Dans quelques jours - a-t-il répondu résolu.
Impossible - lui dit le médecin -, nous ne pouvons consentir à ce que tu voyages à pied jusqu'à Jérusalem, d'autant que tu as besoin de te reposer quelques jours après tant de luttes.
L'ex-rabbin a réfléchi un moment et acquiesça :
Tu as raison. Je resterai à Corinthe quelques semaines. Mais je prétends faire le voyage par étapes afin de visiter les communautés chrétiennes car j'ai l'intuition de mon prochain départ pour Rome, et que je ne verrai plus ces chères églises dans ce corps mortel...
Ces paroles furent prononcées sur un ton mélancolique. Luc et ses autres compagnons restèrent silencieux et l'apôtre poursuivit :
Je profiterai de ce temps pour instruire Apollos aux travaux indispensables de l'Évangile dans les diverses régions de l'Achaïe.
Ensuite, voulant effacer la désolante impression de ses affirmations relatives à son voyage à Rome, il donna un nouvel élan à l'auditoire en évoquant des idées optimistes et prometteuses. Il traça un vaste programme pour les disciples et recommanda des activités à la majorité au sein des communautés de toute la Macédoine, ainsi lors de ses adieux tous les frères seraient en poste ; alors que d'autres furent envoyés en Asie avec des instructions identiques.

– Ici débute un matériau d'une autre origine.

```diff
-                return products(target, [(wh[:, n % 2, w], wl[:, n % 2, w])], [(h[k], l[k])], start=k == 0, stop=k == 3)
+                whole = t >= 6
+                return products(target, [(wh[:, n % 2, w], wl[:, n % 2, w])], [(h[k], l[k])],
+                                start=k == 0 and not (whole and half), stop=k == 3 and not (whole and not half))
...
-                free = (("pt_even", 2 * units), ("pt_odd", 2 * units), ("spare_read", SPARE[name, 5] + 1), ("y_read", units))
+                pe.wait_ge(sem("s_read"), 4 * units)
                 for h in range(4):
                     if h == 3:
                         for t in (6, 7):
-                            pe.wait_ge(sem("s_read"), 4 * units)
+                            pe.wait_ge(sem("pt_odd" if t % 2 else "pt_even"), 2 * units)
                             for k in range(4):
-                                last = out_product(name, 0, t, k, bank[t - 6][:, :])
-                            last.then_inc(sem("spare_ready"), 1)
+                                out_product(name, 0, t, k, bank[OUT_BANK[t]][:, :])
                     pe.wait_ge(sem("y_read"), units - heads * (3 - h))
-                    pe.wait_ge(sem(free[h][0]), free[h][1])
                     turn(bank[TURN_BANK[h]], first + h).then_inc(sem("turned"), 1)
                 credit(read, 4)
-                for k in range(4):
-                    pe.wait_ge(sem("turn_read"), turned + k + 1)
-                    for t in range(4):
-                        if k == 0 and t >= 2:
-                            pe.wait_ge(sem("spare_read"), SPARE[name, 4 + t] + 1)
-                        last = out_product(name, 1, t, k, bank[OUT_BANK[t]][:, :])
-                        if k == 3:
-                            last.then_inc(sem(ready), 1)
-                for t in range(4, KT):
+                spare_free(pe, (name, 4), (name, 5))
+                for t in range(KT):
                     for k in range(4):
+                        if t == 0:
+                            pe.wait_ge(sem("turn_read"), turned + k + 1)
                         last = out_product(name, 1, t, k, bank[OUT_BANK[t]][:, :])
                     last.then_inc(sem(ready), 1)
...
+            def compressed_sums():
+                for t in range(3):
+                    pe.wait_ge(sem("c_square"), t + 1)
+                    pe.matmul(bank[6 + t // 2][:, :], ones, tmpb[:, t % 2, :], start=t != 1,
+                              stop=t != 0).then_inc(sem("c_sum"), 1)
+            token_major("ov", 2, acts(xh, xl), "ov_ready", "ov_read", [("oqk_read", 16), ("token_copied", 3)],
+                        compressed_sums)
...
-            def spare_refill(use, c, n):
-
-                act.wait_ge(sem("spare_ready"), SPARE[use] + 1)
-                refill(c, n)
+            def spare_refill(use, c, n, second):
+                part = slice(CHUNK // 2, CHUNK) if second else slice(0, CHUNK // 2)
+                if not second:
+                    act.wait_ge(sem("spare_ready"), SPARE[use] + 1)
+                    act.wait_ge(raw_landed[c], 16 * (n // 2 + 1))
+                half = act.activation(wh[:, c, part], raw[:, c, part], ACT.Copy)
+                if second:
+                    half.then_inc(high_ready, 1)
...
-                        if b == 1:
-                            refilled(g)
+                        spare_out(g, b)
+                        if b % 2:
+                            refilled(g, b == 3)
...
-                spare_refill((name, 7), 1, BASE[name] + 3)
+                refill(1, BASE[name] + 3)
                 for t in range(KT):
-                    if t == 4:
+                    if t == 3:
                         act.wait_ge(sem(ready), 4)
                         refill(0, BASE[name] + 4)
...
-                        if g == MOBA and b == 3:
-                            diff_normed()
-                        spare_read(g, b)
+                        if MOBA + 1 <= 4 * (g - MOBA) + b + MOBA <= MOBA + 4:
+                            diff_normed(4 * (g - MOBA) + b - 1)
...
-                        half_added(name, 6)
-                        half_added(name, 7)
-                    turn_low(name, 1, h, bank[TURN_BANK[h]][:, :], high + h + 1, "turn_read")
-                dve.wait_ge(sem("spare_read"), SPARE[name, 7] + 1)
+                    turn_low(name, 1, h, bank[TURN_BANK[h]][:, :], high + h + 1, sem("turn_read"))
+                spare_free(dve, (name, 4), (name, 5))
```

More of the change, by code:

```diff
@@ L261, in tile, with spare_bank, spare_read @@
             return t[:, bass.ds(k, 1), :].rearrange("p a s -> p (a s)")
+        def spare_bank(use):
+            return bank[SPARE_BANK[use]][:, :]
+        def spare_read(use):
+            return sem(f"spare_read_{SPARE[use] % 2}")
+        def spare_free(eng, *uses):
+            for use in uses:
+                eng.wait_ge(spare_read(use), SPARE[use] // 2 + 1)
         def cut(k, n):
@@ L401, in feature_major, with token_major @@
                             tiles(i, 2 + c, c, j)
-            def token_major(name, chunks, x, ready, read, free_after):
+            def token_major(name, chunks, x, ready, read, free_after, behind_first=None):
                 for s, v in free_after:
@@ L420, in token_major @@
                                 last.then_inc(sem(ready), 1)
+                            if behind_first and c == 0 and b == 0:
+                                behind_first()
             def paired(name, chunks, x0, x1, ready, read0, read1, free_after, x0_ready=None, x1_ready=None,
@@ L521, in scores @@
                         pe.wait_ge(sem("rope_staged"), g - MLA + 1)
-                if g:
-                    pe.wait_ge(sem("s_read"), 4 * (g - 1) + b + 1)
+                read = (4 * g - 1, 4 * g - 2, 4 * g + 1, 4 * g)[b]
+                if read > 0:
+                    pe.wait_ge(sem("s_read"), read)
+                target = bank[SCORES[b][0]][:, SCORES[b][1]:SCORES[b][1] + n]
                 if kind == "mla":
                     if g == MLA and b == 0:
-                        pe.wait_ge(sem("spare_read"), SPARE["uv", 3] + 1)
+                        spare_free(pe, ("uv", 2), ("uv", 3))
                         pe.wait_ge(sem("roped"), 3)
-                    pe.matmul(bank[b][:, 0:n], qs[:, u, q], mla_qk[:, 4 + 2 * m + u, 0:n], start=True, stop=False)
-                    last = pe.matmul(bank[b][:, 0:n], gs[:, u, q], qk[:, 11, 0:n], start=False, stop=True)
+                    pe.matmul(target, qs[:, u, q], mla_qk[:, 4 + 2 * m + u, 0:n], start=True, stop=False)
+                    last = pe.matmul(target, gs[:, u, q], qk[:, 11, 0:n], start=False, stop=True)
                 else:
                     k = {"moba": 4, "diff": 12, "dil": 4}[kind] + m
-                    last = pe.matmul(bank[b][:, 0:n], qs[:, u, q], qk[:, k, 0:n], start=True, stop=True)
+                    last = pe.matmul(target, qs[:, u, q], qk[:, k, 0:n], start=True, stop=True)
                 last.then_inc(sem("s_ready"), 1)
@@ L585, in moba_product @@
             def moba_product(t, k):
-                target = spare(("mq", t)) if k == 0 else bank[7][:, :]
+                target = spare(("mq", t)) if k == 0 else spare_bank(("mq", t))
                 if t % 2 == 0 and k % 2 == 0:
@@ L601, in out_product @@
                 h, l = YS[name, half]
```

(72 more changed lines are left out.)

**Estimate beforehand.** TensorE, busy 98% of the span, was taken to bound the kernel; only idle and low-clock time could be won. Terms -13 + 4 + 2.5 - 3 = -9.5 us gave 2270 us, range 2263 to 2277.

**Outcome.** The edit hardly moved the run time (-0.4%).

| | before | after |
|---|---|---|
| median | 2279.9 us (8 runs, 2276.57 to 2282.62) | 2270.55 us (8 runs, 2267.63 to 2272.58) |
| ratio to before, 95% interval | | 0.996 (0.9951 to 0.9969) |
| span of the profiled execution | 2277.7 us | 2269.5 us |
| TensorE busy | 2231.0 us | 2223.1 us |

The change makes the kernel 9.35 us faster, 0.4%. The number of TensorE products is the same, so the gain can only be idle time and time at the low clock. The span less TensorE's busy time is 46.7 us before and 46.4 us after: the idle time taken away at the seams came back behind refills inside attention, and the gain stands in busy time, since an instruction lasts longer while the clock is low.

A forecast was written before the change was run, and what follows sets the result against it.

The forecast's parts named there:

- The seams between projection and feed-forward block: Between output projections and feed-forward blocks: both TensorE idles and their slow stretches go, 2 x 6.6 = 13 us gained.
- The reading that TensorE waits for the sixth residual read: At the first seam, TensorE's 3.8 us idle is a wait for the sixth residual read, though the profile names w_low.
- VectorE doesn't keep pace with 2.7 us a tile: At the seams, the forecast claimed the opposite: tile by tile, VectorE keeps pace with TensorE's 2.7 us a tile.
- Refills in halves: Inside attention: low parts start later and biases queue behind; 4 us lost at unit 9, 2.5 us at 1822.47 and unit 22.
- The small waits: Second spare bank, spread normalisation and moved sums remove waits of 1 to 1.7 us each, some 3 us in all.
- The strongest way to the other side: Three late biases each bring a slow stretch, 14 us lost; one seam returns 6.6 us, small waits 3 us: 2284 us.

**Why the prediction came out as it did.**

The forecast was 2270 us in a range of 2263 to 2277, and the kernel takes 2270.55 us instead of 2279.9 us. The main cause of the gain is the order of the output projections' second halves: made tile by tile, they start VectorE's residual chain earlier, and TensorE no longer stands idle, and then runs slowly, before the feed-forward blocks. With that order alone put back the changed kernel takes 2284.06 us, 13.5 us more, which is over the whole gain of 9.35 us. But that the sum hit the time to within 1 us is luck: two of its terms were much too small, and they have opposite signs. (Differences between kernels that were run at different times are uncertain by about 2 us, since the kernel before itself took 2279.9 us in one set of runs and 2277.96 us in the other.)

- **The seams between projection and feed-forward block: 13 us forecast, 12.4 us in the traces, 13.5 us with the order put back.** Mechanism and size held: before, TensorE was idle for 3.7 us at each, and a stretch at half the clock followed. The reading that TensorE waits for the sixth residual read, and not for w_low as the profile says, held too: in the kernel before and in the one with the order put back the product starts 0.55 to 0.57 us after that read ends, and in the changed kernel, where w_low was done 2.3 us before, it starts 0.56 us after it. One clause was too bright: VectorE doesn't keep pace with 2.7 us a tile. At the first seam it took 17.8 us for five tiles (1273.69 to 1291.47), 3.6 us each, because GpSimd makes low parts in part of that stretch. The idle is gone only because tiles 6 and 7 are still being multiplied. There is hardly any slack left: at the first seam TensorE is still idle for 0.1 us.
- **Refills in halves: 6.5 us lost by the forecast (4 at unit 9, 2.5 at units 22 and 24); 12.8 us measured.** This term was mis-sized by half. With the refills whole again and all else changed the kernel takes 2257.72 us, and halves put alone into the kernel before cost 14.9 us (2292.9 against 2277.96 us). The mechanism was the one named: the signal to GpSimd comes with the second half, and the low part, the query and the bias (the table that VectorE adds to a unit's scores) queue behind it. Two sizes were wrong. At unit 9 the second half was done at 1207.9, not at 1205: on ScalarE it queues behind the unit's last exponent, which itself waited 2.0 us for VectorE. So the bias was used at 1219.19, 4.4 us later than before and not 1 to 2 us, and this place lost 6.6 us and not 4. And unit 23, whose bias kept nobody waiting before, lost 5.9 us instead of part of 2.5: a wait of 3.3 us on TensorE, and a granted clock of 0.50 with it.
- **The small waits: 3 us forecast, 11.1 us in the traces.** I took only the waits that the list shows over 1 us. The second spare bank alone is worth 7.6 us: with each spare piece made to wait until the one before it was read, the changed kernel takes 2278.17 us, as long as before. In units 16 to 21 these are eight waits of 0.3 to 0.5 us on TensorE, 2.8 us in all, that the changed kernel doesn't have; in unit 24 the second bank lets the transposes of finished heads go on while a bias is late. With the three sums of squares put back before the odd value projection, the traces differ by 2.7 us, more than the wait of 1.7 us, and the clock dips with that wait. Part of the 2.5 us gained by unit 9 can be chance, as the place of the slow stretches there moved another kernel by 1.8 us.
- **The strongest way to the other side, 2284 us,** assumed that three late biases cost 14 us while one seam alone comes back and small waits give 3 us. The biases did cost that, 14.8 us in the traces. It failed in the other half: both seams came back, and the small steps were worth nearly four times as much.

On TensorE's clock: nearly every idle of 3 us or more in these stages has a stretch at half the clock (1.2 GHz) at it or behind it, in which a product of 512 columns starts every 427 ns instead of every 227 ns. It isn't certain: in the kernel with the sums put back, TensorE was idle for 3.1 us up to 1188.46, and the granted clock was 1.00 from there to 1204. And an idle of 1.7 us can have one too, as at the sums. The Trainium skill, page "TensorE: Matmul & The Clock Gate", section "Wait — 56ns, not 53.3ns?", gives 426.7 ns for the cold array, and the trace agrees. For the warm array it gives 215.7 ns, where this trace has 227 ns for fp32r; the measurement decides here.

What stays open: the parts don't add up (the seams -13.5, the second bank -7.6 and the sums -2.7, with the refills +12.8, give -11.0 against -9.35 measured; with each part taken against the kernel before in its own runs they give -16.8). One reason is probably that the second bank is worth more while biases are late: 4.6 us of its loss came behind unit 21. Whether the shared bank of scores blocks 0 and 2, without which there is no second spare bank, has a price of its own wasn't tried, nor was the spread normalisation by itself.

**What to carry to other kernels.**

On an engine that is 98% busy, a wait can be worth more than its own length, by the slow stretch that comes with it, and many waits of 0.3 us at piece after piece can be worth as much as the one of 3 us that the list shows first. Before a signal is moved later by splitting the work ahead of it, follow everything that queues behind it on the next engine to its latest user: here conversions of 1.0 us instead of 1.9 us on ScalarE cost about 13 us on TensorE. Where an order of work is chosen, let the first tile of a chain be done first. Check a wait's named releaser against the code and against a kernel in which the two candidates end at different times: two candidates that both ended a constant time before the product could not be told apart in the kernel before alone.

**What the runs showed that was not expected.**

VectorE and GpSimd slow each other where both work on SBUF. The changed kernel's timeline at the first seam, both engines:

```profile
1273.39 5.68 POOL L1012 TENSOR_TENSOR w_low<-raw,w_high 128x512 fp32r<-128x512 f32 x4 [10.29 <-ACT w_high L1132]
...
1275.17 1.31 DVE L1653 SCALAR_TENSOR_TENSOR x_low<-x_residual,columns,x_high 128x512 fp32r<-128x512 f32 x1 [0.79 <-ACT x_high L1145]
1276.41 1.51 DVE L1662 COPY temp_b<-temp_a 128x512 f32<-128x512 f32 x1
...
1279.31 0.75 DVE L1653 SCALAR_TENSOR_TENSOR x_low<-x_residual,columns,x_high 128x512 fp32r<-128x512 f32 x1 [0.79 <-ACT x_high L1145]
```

Au bout de trois mois de séjour à Corinthe, de nouvelles persécutions eurent lieu contre l'institution. La synagogue principale de l'Achaïe avait reçu des injonctions secrètes de Jérusalem qui ordonnaient l'élimination de l'apôtre à tout prix. Paul perçut l'embuscade et fit prudemment ses adieux aux Corinthiens. Il partit à pied en compagnie de Luc et de Silas visiter les églises de Macédoine.
De toute part, il prêcha la parole de l'Évangile, convaincu que c'était la dernière fois qu'il voyait ces paysages.
Ému, il saluait ses amis d'autrefois et faisait des recommandations comme s'il partait pour toujours. Des femmes reconnaissantes, des vieillards et des enfants accouraient pour lui baiser les mains avec tendresse. En arrivant à Philippes dont la communauté fraternelle parlait plus fort à son cœur, sa parole suscita une très forte émotion. L'église aimante qui aspirait à Jésus sur les bords du Gangas, consacrait à l'apôtre des gentils un singulier attachement. Dans une impulsion très humaine, Lydie et ses nombreux assistants voulurent le retenir et insistèrent pour qu'il ne continue pas, se méfiant des persécutions du pharisaïsme. Mais l'apôtre, serein et confiant, leur dit :
- Ne pleurez pas, frères. Je suis convaincu de ma tâche à accomplir et je ne dois pas m'attendre à recevoir des fleurs, ni à vivre des jours heureux. Il m'appartient d'attendre la fin dans la paix du Seigneur Jésus. L'existence humaine est faite de travail incessant et les dernières souffrances sont la couronne du témoignage.
C'étaient sans cesse des exhortations pleines d'espoirs et des joies pour réconforter les plus timides et renouveler la foi des cœurs faibles et souffrants.
Une fois sa tâche terminée aux alentours de Philippes. Paul et ses compagnons naviguèrent en direction de Troas. Dans cette ville, l'apôtre eut un inoubliable succès, la dernière prédication de la septième nuit de son arrivée fut marquée par le célèbre incident avec le jeune Eutyque qui était tombé d'une fenêtre du troisième étage de l'immeuble où se réalisaient les pratiques évangéliques, et qui fut immédiatement secouru par l'ex-rabbin qui le ramassa à demi-mort et le ramena à la vie au nom de Jésus.
À Troas, d'autres confrères se joignirent à la petite caravane. Attentifs à la recommandation de Paul, ils partirent avec Luc et Silas pour Asson afin de louer à prix modique un vieux bateau de pêcheurs, car l'apôtre préférait voyager de cette manière entre les îles et les nombreux ports pour saluer ses amis et ses frères qui travaillaient en ces lieux. Ce fut ainsi que pendant que ses collaborateurs prenaient un bateau confortable, l'ex-rabbin parcourut plus d'une vingtaine de kilomètres, rien que pour le plaisir d'étreindre les humbles continuateurs de sa tâche apostolique grandiose.